Hello everyone,
Last week I introduced myself [0] on this list, shortly after being accepted into GSoC to work on Consensus Diffs. My GSoC proposal is heavily based on the Tor proposal #140 [1], which is close to being six years old now.
This is why, after some discussion with Nick, Sebastian and Weasel (the original author of the proposal), it became obvious that it needs some revising. Here are the improvements we discussed on IRC:
* Microdescriptors didn't exist back then, so the proposal makes no mention of microdescriptor consensus diffs. We should support these too.
* Weasel added the 's' command just so that a line with just one dot could be produced. Since consensuses should never have such a line, I think it would be best to drop 's' and not support such a line as an input when generating the diffs.

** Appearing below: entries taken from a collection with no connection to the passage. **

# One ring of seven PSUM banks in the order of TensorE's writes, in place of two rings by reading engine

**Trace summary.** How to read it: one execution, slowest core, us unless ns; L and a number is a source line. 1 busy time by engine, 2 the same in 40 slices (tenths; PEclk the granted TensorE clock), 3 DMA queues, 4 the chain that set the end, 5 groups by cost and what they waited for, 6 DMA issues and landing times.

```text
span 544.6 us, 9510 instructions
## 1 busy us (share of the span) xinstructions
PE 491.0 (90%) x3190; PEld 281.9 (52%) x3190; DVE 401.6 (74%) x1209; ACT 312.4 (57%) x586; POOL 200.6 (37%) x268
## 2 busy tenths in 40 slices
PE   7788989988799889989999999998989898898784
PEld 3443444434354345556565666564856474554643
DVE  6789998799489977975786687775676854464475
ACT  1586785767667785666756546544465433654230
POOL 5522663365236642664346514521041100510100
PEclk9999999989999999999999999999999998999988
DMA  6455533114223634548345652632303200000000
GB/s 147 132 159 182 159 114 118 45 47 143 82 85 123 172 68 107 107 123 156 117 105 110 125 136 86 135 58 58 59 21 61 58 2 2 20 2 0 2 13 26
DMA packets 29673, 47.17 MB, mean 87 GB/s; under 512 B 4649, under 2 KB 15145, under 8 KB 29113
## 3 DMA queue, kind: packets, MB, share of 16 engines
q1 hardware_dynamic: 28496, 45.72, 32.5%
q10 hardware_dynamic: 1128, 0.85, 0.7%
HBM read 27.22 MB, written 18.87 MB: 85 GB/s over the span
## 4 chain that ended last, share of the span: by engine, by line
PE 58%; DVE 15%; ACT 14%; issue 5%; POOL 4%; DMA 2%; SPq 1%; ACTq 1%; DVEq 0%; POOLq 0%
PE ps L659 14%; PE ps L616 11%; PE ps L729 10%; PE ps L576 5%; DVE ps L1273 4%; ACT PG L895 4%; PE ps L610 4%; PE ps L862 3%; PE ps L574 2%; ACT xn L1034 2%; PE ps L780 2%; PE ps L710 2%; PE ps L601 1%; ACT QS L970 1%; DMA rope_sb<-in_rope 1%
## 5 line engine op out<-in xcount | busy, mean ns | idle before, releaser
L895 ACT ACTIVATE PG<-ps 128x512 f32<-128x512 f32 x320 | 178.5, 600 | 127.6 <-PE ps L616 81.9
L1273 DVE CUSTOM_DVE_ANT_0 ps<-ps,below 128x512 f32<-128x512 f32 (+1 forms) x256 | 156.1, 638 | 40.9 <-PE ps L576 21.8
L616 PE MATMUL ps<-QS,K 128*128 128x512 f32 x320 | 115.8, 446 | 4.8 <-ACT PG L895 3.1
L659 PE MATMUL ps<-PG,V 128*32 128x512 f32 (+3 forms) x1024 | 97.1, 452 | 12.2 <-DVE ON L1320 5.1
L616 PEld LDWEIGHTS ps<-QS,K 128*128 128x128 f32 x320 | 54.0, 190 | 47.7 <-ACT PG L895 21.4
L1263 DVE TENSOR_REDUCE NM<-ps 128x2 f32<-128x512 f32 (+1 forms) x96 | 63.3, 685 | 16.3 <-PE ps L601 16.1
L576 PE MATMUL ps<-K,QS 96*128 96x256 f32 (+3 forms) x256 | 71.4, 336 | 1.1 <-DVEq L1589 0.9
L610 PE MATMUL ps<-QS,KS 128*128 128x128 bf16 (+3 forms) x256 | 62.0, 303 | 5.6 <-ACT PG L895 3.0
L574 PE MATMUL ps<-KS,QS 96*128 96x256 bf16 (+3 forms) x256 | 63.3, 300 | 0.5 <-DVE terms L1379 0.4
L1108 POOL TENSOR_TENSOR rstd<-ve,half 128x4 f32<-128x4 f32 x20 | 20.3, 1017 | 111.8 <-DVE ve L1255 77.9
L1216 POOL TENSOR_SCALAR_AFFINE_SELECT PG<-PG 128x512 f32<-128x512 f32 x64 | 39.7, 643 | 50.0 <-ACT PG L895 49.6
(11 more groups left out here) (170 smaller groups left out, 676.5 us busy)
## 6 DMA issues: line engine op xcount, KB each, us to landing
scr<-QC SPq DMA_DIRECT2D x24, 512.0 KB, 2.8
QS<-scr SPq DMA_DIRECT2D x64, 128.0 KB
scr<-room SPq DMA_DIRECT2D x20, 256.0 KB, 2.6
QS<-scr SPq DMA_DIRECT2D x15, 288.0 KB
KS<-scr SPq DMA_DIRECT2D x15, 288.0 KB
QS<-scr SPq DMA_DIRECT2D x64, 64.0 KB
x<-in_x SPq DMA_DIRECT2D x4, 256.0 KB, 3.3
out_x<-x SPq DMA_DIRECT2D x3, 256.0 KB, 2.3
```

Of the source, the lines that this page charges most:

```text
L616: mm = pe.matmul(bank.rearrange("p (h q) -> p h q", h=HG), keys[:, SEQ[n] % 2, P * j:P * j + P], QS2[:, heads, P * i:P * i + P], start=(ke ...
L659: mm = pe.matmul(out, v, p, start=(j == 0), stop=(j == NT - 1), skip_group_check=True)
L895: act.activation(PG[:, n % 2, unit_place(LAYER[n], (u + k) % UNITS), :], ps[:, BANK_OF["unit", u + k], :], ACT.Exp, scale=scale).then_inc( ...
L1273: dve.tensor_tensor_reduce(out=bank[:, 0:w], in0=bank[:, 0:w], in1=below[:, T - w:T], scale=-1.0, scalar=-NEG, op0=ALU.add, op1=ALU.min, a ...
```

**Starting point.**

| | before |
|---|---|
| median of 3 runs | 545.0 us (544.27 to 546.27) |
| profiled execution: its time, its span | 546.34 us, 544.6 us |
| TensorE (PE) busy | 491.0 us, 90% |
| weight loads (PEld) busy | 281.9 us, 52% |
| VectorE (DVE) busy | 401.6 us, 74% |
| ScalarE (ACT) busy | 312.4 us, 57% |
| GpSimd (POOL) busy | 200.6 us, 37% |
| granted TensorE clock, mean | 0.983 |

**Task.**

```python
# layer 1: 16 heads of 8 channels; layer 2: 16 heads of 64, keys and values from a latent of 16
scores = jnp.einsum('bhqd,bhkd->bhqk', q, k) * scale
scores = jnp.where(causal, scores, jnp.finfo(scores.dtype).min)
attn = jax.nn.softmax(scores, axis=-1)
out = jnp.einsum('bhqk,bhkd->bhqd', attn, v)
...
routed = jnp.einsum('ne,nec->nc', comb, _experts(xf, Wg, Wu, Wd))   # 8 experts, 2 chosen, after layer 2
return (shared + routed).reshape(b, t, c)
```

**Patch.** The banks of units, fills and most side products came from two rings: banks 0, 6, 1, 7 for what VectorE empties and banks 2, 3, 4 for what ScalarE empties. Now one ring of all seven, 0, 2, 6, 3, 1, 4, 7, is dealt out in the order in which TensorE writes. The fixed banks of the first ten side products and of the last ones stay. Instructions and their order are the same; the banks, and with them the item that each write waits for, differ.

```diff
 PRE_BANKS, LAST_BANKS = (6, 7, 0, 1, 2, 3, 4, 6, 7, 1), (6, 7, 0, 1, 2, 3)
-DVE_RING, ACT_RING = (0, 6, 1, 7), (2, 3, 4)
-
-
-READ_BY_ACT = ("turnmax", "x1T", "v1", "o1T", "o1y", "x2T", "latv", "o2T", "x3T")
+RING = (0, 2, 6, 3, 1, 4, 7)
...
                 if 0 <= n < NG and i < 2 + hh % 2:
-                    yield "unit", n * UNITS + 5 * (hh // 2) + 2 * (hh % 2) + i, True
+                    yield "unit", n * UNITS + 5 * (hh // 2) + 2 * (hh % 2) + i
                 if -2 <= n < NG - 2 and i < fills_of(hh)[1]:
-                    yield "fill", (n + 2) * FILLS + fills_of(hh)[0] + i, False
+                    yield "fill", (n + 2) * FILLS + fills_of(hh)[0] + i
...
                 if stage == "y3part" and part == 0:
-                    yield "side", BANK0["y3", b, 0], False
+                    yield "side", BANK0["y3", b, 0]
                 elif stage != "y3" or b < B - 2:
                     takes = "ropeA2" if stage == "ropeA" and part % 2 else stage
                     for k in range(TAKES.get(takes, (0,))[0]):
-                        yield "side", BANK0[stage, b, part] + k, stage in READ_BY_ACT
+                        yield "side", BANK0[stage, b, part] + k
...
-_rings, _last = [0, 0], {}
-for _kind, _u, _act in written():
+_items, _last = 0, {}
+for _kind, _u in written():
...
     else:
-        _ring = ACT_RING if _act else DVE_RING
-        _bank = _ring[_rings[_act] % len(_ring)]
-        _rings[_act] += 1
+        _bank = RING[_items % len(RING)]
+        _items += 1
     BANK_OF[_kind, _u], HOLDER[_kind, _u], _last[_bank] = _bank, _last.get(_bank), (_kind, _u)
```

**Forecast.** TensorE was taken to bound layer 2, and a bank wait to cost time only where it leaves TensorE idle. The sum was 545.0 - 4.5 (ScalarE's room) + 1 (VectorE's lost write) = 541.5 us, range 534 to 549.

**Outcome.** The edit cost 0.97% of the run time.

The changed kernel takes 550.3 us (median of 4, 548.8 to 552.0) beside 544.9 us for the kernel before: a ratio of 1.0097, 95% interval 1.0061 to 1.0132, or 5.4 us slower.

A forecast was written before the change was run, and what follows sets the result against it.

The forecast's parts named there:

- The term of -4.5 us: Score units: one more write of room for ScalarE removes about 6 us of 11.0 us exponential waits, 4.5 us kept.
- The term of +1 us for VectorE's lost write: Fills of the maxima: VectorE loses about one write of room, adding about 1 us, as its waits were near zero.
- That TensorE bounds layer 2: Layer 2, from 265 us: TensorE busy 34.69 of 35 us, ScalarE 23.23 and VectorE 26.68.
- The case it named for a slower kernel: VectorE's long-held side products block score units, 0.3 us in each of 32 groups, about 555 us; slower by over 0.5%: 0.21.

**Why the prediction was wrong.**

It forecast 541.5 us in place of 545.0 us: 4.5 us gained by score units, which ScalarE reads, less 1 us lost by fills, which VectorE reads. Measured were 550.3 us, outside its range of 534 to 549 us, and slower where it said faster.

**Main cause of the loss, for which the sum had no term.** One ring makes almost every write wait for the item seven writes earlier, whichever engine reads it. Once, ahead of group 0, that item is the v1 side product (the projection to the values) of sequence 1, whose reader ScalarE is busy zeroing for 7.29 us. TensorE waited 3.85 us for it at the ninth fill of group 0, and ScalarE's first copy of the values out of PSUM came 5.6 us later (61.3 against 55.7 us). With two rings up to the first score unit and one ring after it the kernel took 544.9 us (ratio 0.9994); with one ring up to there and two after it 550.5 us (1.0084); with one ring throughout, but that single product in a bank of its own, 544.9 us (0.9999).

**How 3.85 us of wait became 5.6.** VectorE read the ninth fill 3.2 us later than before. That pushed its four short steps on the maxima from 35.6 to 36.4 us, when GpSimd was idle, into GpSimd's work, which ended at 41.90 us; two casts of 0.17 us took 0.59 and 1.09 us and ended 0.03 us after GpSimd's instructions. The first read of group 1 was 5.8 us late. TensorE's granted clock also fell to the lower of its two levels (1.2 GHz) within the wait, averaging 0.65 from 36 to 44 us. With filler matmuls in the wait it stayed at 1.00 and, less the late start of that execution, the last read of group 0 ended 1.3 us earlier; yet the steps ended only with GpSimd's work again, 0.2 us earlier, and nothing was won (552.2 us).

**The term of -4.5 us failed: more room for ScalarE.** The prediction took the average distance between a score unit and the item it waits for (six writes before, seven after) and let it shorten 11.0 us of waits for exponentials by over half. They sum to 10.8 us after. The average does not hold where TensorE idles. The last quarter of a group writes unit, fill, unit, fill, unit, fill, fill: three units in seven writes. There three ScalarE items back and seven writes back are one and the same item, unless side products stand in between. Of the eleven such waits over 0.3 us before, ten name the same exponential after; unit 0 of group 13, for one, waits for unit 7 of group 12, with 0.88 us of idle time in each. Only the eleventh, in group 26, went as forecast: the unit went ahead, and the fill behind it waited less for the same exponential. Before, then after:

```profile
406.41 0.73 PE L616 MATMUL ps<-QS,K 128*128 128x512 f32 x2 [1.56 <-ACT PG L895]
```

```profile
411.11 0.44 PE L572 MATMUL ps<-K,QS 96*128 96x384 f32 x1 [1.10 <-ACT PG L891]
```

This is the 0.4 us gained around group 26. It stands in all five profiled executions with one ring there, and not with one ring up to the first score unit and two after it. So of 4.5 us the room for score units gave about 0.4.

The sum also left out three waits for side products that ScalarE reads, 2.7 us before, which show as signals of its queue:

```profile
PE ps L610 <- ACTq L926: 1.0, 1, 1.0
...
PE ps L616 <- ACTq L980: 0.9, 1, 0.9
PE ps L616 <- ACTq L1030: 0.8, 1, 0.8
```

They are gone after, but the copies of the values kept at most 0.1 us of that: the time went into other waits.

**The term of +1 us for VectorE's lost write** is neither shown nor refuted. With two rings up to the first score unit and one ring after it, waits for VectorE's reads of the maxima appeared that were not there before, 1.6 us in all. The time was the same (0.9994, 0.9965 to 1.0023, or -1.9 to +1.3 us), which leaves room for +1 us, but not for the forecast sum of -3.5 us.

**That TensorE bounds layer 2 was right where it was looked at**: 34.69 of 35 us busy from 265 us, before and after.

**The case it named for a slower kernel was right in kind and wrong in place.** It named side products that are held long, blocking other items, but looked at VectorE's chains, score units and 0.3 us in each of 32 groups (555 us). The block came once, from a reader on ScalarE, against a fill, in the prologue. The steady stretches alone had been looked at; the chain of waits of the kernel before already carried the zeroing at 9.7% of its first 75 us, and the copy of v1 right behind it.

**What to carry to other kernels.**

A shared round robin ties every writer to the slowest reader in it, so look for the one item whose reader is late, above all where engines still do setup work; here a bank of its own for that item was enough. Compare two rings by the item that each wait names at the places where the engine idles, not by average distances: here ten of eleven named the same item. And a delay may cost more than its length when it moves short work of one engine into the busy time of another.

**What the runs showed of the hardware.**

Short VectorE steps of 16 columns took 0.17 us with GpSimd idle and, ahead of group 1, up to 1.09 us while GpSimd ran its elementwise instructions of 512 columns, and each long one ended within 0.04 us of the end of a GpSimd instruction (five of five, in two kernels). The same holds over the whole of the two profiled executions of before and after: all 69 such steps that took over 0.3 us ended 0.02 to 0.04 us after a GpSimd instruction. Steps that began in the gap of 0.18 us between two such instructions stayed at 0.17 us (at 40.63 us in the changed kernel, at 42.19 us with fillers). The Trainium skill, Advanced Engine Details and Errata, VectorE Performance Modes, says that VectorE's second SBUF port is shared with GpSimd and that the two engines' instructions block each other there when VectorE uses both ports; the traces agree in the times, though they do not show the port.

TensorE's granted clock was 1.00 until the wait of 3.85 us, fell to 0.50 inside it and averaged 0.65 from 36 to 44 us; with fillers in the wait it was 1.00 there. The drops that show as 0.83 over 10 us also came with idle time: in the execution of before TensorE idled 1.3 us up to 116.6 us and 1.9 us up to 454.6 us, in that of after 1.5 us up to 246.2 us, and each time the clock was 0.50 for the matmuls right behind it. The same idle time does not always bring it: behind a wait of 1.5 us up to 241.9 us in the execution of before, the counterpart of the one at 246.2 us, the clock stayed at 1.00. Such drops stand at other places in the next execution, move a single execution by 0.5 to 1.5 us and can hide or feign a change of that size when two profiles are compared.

* In response to my introduction mail, Ian mentioned that fetching a diff is leaking data about when you last used Tor. Nick proposed to have a time limit on these diffs, to e.g. 24 or 36 hours, which should mitigate this problem.
* Regarding their size, #140 suggests that they are not useful past 16 hours. I thought we could compare the compressed size of the diffs when creating them, since they may be of use for a longer time. We could do this relative size limit first as well as the time limit mentioned above.
That is all that we came up with for now, what do you think? Ideas about what might be missing or needing an update are welcome, of course :)
Regards.
[0] https://lists.torproject.org/pipermail/tor-dev/2014-April/006744.html [1] https://gitweb.torproject.org/torspec.git/blob_plain/refs/heads/master:/prop...
On Thu, May 01, 2014 at 10:02:30AM +0200, Daniel Martí wrote:
- Regarding their size, #140 suggests that they are not useful past 16 hours. I thought we could compare the compressed size of the diffs when creating them, since they may be of use for a longer time. We could do this relative size limit first as well as the time limit mentioned above.
That is all that we came up with for now, what do you think? Ideas about what might be missing or needing an update are welcome, of course :)
Hypothesis: a good chunk of the new lines are lines that you've already seen in some recent consensus. That is, they're relays that lost the Running flag but now they have it again.
Step zero, see to what extent this theory is true in practice.
If it's true a lot, is there something clients can do to take advantage of this fact? Like, keep several recent consensuses so they already have the lines they're told to add back in? Or do the numbers work out poorly here, since the bytes we spend saying "yes, those lines from back then, the ones that hash to H" eat too much into our savings to warrant the extra complexity?
--Roger
On Thu, May 1, 2014 at 4:17 AM, Roger Dingledine arma@mit.edu wrote:
On Thu, May 01, 2014 at 10:02:30AM +0200, Daniel Martí wrote:
- Regarding their size, #140 suggests that they are not useful past 16 hours. I thought we could compare the compressed size of the diffs when creating them, since they may be of use for a longer time. We could do this relative size limit first as well as the time limit mentioned above.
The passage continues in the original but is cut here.